### Given entries
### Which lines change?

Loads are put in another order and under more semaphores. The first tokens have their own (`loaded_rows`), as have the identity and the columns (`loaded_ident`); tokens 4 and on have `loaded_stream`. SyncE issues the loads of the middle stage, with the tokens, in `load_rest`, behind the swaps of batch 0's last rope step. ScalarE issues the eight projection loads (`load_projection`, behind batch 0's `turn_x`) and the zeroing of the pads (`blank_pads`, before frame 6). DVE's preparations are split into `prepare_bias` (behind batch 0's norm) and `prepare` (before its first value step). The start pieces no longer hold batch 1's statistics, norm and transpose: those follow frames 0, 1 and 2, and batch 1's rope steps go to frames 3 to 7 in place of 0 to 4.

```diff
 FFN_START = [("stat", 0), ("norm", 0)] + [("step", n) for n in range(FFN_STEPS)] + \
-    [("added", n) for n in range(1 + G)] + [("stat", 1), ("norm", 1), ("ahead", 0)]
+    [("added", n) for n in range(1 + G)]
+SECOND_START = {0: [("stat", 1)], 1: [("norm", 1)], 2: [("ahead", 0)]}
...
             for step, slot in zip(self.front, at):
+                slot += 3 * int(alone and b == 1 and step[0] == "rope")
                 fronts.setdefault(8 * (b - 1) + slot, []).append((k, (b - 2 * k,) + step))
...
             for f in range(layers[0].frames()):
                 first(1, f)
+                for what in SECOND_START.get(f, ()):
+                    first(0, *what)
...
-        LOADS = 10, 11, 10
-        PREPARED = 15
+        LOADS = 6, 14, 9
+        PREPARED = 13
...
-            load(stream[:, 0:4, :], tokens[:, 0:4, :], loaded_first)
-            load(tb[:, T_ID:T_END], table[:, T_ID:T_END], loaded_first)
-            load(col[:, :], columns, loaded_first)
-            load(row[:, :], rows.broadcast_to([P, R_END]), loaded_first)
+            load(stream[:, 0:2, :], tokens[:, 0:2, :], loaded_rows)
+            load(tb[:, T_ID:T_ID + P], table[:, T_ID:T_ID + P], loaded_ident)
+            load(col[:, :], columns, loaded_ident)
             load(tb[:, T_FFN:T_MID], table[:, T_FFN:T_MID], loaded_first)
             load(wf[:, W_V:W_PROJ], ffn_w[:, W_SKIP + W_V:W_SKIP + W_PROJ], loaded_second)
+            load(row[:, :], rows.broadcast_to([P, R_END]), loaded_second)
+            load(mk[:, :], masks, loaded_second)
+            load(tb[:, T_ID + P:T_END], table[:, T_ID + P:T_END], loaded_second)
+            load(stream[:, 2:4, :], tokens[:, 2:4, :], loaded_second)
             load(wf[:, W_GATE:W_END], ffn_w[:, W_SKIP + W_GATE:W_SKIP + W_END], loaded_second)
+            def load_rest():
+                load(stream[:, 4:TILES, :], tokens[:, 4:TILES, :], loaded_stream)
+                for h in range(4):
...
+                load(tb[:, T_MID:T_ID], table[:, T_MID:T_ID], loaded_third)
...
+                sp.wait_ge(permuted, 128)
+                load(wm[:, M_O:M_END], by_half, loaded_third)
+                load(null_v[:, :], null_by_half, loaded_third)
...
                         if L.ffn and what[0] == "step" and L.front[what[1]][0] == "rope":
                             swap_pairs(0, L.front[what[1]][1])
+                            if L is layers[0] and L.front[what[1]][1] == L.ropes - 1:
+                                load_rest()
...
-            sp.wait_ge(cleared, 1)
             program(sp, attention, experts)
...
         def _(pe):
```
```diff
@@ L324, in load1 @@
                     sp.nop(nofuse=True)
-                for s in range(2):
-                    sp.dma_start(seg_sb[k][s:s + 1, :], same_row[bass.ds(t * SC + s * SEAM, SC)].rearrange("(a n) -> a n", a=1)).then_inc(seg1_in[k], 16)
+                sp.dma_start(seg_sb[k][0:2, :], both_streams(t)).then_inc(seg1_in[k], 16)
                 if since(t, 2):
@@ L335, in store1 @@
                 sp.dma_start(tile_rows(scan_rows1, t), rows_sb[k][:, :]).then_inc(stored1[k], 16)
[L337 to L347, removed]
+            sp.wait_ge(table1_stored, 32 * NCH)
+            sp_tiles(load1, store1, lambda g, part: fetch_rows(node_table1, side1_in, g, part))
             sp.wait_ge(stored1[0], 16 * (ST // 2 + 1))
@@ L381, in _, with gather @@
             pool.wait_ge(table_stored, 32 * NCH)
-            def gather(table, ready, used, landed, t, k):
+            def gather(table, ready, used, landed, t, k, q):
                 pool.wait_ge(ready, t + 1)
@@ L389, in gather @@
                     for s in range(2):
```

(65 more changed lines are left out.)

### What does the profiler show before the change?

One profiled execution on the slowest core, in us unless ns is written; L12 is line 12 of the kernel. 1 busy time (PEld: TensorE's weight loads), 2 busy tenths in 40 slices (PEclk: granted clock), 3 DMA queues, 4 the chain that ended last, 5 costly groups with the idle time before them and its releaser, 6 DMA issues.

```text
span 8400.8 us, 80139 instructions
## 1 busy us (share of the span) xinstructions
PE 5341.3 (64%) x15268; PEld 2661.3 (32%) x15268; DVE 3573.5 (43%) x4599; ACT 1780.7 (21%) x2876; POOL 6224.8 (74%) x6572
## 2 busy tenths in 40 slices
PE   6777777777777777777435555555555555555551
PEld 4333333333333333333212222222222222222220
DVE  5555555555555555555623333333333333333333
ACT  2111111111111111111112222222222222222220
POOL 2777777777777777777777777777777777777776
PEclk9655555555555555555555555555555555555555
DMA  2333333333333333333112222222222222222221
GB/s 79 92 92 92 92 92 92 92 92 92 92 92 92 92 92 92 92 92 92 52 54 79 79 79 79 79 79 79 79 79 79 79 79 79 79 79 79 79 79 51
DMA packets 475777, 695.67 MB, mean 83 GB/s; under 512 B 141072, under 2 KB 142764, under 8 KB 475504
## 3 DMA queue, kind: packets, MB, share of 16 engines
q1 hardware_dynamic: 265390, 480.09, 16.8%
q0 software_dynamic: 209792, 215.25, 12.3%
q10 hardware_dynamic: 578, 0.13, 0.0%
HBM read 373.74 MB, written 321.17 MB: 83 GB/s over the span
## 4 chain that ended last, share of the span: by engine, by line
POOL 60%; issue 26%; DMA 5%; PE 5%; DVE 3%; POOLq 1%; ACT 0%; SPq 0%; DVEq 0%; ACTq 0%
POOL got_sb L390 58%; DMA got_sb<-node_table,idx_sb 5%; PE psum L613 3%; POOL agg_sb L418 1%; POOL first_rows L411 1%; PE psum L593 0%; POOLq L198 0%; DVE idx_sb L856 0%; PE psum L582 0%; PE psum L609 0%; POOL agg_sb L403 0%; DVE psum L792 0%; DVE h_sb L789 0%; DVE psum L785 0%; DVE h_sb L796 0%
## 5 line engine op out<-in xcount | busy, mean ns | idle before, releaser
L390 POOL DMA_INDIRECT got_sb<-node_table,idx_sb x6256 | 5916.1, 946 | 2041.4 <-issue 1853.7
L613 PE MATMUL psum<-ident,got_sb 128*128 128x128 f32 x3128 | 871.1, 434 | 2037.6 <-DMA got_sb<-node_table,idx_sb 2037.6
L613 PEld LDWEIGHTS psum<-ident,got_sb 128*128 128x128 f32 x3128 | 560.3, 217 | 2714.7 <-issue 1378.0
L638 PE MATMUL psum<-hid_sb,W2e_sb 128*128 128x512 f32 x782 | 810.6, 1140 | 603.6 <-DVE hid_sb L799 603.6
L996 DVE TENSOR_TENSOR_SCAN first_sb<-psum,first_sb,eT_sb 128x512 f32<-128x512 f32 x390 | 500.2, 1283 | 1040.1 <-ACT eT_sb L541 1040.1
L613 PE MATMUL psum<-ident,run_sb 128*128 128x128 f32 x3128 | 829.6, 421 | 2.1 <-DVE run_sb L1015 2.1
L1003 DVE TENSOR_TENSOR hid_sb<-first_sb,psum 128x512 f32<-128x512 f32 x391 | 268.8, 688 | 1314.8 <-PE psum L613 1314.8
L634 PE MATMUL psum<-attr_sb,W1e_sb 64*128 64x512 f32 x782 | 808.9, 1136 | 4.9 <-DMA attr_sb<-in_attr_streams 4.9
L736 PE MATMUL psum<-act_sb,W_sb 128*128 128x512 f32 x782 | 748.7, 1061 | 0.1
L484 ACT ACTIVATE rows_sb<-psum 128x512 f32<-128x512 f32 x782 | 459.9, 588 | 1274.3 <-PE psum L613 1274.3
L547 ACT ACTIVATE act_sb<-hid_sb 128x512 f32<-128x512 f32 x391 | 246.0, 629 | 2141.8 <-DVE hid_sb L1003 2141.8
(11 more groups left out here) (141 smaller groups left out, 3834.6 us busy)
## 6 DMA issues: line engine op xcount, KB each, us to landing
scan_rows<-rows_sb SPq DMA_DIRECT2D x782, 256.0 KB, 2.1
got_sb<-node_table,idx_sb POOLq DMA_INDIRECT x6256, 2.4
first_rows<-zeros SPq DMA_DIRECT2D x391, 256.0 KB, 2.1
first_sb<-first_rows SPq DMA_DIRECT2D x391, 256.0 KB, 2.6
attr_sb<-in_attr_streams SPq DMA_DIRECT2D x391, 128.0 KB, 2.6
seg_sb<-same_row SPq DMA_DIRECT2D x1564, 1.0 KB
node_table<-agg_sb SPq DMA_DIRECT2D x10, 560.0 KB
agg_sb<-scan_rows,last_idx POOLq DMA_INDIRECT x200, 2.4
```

### Problem requirements
Wherever a line above contains "columns", copy that line.

### Answer space
Loads are put in another order and under more semaphores. The first tokens have their own (`loaded_rows`), as have the identity and the columns (`loaded_ident`); tokens 4 and on have `loaded_stream`. SyncE issues the loads of the middle stage, with the tokens, in `load_rest`, behind the swaps of batch 0's last rope step. ScalarE issues the eight projection loads (`load_projection`, behind batch 0's `turn_x`) and the zeroing of the pads (`blank_pads`, before frame 6). DVE's preparations are split into `prepare_bias` (behind batch 0's norm) and `prepare` (before its first value step). The start pieces no longer hold batch 1's statistics, norm and transpose: those follow frames 0, 1 and 2, and batch 1's rope steps go to frames 3 to 7 in place of 0 to 4.
-            load(col[:, :], columns, loaded_first)
+            load(col[:, :], columns, loaded_ident)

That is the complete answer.